» TASK PROMPT: Quote every line of the material beneath this one.

-*-*-

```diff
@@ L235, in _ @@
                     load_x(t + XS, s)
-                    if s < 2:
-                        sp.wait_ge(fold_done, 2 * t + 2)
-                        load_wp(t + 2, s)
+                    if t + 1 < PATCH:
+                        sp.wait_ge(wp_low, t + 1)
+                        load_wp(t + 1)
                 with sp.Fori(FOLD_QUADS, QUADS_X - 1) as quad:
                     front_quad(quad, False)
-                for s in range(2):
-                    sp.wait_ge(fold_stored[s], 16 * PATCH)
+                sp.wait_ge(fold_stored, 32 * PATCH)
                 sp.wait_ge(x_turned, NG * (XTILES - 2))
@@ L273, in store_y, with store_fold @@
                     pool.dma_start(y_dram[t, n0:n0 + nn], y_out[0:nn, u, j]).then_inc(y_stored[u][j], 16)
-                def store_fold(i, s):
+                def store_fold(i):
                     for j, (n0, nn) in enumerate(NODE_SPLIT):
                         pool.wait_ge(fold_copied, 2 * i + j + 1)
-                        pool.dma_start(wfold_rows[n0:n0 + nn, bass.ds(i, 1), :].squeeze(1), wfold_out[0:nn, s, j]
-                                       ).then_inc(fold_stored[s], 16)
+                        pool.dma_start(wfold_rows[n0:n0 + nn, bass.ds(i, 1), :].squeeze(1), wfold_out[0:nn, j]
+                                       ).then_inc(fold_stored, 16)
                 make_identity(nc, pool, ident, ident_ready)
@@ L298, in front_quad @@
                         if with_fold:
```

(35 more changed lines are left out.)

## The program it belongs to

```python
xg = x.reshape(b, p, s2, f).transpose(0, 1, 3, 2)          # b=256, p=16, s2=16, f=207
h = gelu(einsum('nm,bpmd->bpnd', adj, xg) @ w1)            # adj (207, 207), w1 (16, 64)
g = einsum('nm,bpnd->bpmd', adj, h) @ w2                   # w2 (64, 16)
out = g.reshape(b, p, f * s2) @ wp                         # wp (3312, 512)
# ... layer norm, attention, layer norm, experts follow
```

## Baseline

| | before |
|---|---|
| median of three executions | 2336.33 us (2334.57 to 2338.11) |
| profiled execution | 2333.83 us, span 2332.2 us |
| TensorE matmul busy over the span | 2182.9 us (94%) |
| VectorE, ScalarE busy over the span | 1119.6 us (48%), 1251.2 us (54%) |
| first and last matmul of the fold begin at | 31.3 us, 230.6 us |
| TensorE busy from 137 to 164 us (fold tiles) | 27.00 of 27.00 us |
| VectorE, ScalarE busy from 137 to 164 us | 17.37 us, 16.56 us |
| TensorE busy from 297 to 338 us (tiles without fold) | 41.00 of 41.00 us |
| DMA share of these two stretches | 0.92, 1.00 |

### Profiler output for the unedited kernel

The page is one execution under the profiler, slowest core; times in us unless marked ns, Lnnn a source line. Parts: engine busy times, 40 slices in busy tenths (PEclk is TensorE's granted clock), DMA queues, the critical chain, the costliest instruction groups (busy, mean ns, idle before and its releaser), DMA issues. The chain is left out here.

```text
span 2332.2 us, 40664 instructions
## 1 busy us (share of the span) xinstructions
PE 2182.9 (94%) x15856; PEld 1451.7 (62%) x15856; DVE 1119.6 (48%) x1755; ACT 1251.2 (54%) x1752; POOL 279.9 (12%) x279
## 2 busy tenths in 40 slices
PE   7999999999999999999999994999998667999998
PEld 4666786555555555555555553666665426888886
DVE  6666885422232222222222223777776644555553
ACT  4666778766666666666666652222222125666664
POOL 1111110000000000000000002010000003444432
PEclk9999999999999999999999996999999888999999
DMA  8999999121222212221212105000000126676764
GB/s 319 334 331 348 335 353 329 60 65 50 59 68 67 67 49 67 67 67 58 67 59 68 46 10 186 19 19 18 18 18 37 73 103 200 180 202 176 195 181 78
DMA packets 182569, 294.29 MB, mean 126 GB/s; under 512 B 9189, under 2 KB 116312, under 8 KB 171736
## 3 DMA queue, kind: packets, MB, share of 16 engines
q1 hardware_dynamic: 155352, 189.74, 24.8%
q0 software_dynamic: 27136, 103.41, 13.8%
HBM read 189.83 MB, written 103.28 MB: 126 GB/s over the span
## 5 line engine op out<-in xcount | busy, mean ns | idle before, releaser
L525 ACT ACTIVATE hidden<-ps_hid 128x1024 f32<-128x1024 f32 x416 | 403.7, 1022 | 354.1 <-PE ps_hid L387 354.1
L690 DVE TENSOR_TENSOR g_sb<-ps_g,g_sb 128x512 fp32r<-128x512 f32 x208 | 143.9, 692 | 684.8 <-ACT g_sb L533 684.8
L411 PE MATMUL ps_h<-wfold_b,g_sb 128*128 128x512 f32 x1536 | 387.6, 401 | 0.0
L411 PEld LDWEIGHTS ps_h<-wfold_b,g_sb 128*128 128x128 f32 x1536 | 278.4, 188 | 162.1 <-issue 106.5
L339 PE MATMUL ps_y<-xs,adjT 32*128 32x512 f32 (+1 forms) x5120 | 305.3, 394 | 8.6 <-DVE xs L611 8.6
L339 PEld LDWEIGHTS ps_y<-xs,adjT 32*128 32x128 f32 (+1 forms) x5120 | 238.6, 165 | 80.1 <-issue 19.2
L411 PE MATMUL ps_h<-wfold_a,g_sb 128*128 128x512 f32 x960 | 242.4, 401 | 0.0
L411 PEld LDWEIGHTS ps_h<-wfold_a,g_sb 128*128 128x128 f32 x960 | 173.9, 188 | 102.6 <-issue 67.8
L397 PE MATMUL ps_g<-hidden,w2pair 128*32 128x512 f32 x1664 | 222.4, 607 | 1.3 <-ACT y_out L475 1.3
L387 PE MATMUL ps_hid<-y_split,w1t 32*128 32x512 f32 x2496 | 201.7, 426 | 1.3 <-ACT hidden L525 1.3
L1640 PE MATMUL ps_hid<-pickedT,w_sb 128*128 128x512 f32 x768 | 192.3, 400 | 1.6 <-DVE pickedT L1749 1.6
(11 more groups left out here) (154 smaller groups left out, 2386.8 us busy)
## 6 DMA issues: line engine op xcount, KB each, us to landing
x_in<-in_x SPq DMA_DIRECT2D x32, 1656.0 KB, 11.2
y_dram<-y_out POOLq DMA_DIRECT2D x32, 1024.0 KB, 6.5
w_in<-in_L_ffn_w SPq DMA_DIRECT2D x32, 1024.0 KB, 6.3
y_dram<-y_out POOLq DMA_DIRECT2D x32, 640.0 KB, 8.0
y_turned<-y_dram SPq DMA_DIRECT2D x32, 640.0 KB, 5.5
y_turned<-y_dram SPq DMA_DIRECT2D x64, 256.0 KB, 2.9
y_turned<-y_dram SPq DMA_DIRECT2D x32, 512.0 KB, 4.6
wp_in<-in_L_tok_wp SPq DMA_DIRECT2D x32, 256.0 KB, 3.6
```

-*-*-

» TASK OUTPUT:
```diff
@@ L235, in _ @@
                     load_x(t + XS, s)
-                    if s < 2:
-                        sp.wait_ge(fold_done, 2 * t + 2)
-                        load_wp(t + 2, s)
+                    if t + 1 < PATCH:
+                        sp.wait_ge(wp_low, t + 1)
+                        load_wp(t + 1)
                 with sp.Fori(FOLD_QUADS, QUADS_X - 1) as quad:
                     front_quad(quad, False)
-                for s in range(2):
-                    sp.wait_ge(fold_stored[s], 16 * PATCH)
+                sp.wait_ge(fold_stored, 32 * PATCH)
                 sp.wait_ge(x_turned, NG * (XTILES - 2))
@@ L273, in store_y, with store_fold @@
                     pool.dma_start(y_dram[t, n0:n0 + nn], y_out[0:nn, u, j]).then_inc(y_stored[u][j], 16)
-                def store_fold(i, s):
+                def store_fold(i):
                     for j, (n0, nn) in enumerate(NODE_SPLIT):
                         pool.wait_ge(fold_copied, 2 * i + j + 1)
-                        pool.dma_start(wfold_rows[n0:n0 + nn, bass.ds(i, 1), :].squeeze(1), wfold_out[0:nn, s, j]
-                                       ).then_inc(fold_stored[s], 16)
+                        pool.dma_start(wfold_rows[n0:n0 + nn, bass.ds(i, 1), :].squeeze(1), wfold_out[0:nn, j]
+                                       ).then_inc(fold_stored, 16)
                 make_identity(nc, pool, ident, ident_ready)
@@ L298, in front_quad @@
                         if with_fold:
```

(35 more changed lines are left out.)

## The program it belongs to

```python
xg = x.reshape(b, p, s2, f).transpose(0, 1, 3, 2)          # b=256, p=16, s2=16, f=207
h = gelu(einsum('nm,bpmd->bpnd', adj, xg) @ w1)            # adj (207, 207), w1 (16, 64)
g = einsum('nm,bpnd->bpmd', adj, h) @ w2                   # w2 (64, 16)
out = g.reshape(b, p, f * s2) @ wp                         # wp (3312, 512)
# ... layer norm, attention, layer norm, experts follow
```

## Baseline

| | before |
|---|---|
| median of three executions | 2336.33 us (2334.57 to 2338.11) |
| profiled execution | 2333.83 us, span 2332.2 us |
| TensorE matmul busy over the span | 2182.9 us (94%) |
| VectorE, ScalarE busy over the span | 1119.6 us (48%), 1251.2 us (54%) |
| first and last matmul of the fold begin at | 31.3 us, 230.6 us |
| TensorE busy from 137 to 164 us (fold tiles) | 27.00 of 27.00 us |
| VectorE, ScalarE busy from 137 to 164 us | 17.37 us, 16.56 us |
| TensorE busy from 297 to 338 us (tiles without fold) | 41.00 of 41.00 us |
| DMA share of these two stretches | 0.92, 1.00 |

### Profiler output for the unedited kernel

The page is one execution under the profiler, slowest core; times in us unless marked ns, Lnnn a source line. Parts: engine busy times, 40 slices in busy tenths (PEclk is TensorE's granted clock), DMA queues, the critical chain, the costliest instruction groups (busy, mean ns, idle before and its releaser), DMA issues. The chain is left out here.

```text
span 2332.2 us, 40664 instructions
## 1 busy us (share of the span) xinstructions
PE 2182.9 (94%) x15856; PEld 1451.7 (62%) x15856; DVE 1119.6 (48%) x1755; ACT 1251.2 (54%) x1752; POOL 279.9 (12%) x279
## 2 busy tenths in 40 slices
PE   7999999999999999999999994999998667999998
PEld 4666786555555555555555553666665426888886
DVE  6666885422232222222222223777776644555553
ACT  4666778766666666666666652222222125666664
POOL 1111110000000000000000002010000003444432
PEclk9999999999999999999999996999999888999999
DMA  8999999121222212221212105000000126676764
GB/s 319 334 331 348 335 353 329 60 65 50 59 68 67 67 49 67 67 67 58 67 59 68 46 10 186 19 19 18 18 18 37 73 103 200 180 202 176 195 181 78
DMA packets 182569, 294.29 MB, mean 126 GB/s; under 512 B 9189, under 2 KB 116312, under 8 KB 171736
## 3 DMA queue, kind: packets, MB, share of 16 engines
q1 hardware_dynamic: 155352, 189.74, 24.8%
q0 software_dynamic: 27136, 103.41, 13.8%
HBM read 189.83 MB, written 103.28 MB: 126 GB/s over the span
## 5 line engine op out<-in xcount | busy, mean ns | idle before, releaser
L525 ACT ACTIVATE hidden<-ps_hid 128x1024 f32<-128x1024 f32 x416 | 403.7, 1022 | 354.1 <-PE ps_hid L387 354.1
L690 DVE TENSOR_TENSOR g_sb<-ps_g,g_sb 128x512 fp32r<-128x512 f32 x208 | 143.9, 692 | 684.8 <-ACT g_sb L533 684.8
L411 PE MATMUL ps_h<-wfold_b,g_sb 128*128 128x512 f32 x1536 | 387.6, 401 | 0.0
L411 PEld LDWEIGHTS ps_h<-wfold_b,g_sb 128*128 128x128 f32 x1536 | 278.4, 188 | 162.1 <-issue 106.5
L339 PE MATMUL ps_y<-xs,adjT 32*128 32x512 f32 (+1 forms) x5120 | 305.3, 394 | 8.6 <-DVE xs L611 8.6
L339 PEld LDWEIGHTS ps_y<-xs,adjT 32*128 32x128 f32 (+1 forms) x5120 | 238.6, 165 | 80.1 <-issue 19.2
L411 PE MATMUL ps_h<-wfold_a,g_sb 128*128 128x512 f32 x960 | 242.4, 401 | 0.0
L411 PEld LDWEIGHTS ps_h<-wfold_a,g_sb 128*128 128x128 f32 x960 | 173.9, 188 | 102.6 <-issue 67.8
L397 PE MATMUL ps_g<-hidden,w2pair 128*32 128x512 f32 x1664 | 222.4, 607 | 1.3 <-ACT y_out L475 1.3
L387 PE MATMUL ps_hid<-y_split,w1t 32*128 32x512 f32 x2496 | 201.7, 426 | 1.3 <-ACT hidden L525 1.3
L1640 PE MATMUL ps_hid<-pickedT,w_sb 128*128 128x512 f32 x768 | 192.3, 400 | 1.6 <-DVE pickedT L1749 1.6
(11 more groups left out here) (154 smaller groups left out, 2386.8 us busy)
## 6 DMA issues: line engine op xcount, KB each, us to landing
x_in<-in_x SPq DMA_DIRECT2D x32, 1656.0 KB, 11.2
y_dram<-y_out POOLq DMA_DIRECT2D x32, 1024.0 KB, 6.5
w_in<-in_L_ffn_w SPq DMA_DIRECT2D x32, 1024.0 KB, 6.3
y_dram<-y_out POOLq DMA_DIRECT2D x32, 640.0 KB, 8.0
y_turned<-y_dram SPq DMA_DIRECT2D x32, 640.0 KB, 5.5
y_turned<-y_dram SPq DMA_DIRECT2D x64, 256.0 KB, 2.9
y_turned<-y_dram SPq DMA_DIRECT2D x32, 512.0 KB, 4.6
wp_in<-in_L_tok_wp SPq DMA_DIRECT2D x32, 256.0 KB, 3.6
```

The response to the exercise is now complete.